In this paper, we first extend the recent Masked Auto-Encoder (MAE) model
from a single modality to audio-visual multi-modalities. Subsequently, we
propose the Contrastive Audio-Visual Masked Auto-Encoder (CAV-MAE) by combining
contrastive learning and masked data modeling, two major self-supervised
learning frameworks, to learn a joint and coordinated audio-visual
representation.

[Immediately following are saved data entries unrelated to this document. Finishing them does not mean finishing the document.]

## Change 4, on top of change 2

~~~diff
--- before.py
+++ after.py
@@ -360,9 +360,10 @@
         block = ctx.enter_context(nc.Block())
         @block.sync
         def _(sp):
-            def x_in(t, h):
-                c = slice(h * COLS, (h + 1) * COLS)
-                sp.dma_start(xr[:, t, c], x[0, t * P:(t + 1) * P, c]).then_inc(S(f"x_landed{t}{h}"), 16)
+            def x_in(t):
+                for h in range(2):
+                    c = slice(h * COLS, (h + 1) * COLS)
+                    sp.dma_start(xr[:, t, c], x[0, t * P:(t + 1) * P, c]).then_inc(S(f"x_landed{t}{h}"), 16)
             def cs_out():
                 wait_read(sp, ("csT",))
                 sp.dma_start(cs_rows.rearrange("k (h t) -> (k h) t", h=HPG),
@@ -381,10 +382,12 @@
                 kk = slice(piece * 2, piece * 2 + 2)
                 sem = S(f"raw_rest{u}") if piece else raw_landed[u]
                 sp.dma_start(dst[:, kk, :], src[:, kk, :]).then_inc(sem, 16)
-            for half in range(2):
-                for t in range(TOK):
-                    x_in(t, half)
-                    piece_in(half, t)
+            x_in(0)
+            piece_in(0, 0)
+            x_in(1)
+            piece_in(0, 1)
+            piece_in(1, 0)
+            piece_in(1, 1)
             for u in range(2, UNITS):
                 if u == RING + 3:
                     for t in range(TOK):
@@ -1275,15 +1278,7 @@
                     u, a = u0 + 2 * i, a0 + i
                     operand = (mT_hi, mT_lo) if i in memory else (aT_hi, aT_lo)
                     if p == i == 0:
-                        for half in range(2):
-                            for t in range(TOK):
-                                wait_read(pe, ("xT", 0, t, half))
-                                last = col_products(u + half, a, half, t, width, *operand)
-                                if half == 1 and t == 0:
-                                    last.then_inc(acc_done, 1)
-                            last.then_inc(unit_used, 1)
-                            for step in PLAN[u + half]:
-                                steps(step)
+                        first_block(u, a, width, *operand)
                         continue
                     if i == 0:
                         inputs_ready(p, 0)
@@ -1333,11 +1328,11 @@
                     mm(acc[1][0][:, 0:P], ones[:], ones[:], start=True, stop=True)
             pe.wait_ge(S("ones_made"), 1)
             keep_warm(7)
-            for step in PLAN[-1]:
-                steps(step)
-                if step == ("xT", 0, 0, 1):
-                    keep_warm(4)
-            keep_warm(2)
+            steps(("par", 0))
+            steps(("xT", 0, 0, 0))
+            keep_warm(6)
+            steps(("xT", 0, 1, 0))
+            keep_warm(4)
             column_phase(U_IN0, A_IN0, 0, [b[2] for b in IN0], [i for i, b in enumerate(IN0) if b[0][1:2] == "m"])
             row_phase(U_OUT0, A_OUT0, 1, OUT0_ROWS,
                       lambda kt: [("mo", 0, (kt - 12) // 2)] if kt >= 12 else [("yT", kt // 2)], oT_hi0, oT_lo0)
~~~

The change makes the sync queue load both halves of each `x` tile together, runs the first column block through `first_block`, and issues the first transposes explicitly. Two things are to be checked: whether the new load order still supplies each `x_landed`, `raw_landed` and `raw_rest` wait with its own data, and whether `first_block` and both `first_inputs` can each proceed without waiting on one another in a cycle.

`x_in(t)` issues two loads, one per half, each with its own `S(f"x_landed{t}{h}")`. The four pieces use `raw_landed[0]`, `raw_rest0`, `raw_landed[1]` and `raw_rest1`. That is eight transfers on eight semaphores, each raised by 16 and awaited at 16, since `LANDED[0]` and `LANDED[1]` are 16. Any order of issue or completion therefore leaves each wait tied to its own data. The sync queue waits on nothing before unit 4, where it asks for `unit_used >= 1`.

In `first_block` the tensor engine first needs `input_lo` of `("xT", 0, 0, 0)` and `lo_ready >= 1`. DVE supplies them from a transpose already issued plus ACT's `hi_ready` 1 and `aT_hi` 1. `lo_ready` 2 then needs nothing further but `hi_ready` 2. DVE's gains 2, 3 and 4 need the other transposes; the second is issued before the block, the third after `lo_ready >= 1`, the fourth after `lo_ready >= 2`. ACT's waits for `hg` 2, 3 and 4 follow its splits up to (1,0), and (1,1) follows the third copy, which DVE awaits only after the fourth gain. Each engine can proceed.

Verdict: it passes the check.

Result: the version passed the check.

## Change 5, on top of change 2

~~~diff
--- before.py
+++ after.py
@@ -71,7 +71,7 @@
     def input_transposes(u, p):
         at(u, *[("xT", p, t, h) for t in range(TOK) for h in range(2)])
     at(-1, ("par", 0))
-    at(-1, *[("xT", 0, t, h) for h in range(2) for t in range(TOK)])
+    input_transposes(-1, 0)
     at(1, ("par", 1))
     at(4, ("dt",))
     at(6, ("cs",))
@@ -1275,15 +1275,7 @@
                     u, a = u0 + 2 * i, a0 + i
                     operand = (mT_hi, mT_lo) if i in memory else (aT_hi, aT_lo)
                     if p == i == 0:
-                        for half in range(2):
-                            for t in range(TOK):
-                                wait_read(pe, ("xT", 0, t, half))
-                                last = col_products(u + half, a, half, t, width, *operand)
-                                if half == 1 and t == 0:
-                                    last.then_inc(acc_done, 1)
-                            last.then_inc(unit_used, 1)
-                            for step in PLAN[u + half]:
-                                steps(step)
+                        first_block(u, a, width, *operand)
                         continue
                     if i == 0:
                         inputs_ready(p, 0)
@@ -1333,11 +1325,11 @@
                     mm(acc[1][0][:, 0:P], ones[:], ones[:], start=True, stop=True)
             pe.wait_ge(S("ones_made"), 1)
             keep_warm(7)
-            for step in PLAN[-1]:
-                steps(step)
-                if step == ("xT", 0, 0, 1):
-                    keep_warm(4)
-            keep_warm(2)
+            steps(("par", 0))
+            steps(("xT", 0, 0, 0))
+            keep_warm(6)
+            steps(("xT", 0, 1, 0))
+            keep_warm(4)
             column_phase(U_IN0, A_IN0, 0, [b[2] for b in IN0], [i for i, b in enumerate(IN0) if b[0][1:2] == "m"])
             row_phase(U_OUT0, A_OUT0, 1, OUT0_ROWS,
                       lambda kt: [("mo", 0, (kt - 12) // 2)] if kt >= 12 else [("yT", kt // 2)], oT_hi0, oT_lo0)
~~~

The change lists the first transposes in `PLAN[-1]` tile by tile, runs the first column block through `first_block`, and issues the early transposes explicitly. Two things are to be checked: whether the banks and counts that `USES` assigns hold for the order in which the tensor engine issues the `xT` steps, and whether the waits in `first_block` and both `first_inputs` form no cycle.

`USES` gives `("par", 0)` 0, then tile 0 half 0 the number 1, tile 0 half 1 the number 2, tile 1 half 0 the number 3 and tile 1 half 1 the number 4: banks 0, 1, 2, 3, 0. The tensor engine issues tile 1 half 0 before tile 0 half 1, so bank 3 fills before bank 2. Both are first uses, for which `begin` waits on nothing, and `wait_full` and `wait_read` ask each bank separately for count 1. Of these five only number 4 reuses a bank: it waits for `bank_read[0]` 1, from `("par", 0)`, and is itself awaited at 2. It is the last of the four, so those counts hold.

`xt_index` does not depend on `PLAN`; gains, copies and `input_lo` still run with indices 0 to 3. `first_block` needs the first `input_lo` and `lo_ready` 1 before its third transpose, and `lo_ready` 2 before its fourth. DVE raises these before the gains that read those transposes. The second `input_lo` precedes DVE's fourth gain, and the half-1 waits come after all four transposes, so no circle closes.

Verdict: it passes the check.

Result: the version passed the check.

Our experiments show that the contrastive audio-visual
correspondence learning objective not only enables the model to perform
audio-visual retrieval tasks, but also helps the model learn a better joint
representation. As a result, our fully self-supervised pretrained CAV-MAE
achieves a new SOTA accuracy of 65.9% on VGGSound, and is comparable with the
previous best supervised pretrained model on AudioSet in the audio-visual event
classification task. Code and pretrained models are at
this https URL

本文提出了 CAV-MAE 模型，它将 Masked Auto-Encoder (MAE) 模型从单模态扩展到音频 - 视觉多模态，并结合自监督学习框架中的对比学习和蒙版数据建模两种方法，学习联合和协调的音频 - 视觉表示，并在 VGGSound 数据集中取得了新的 SOTA 准确性，达到了 65.9%。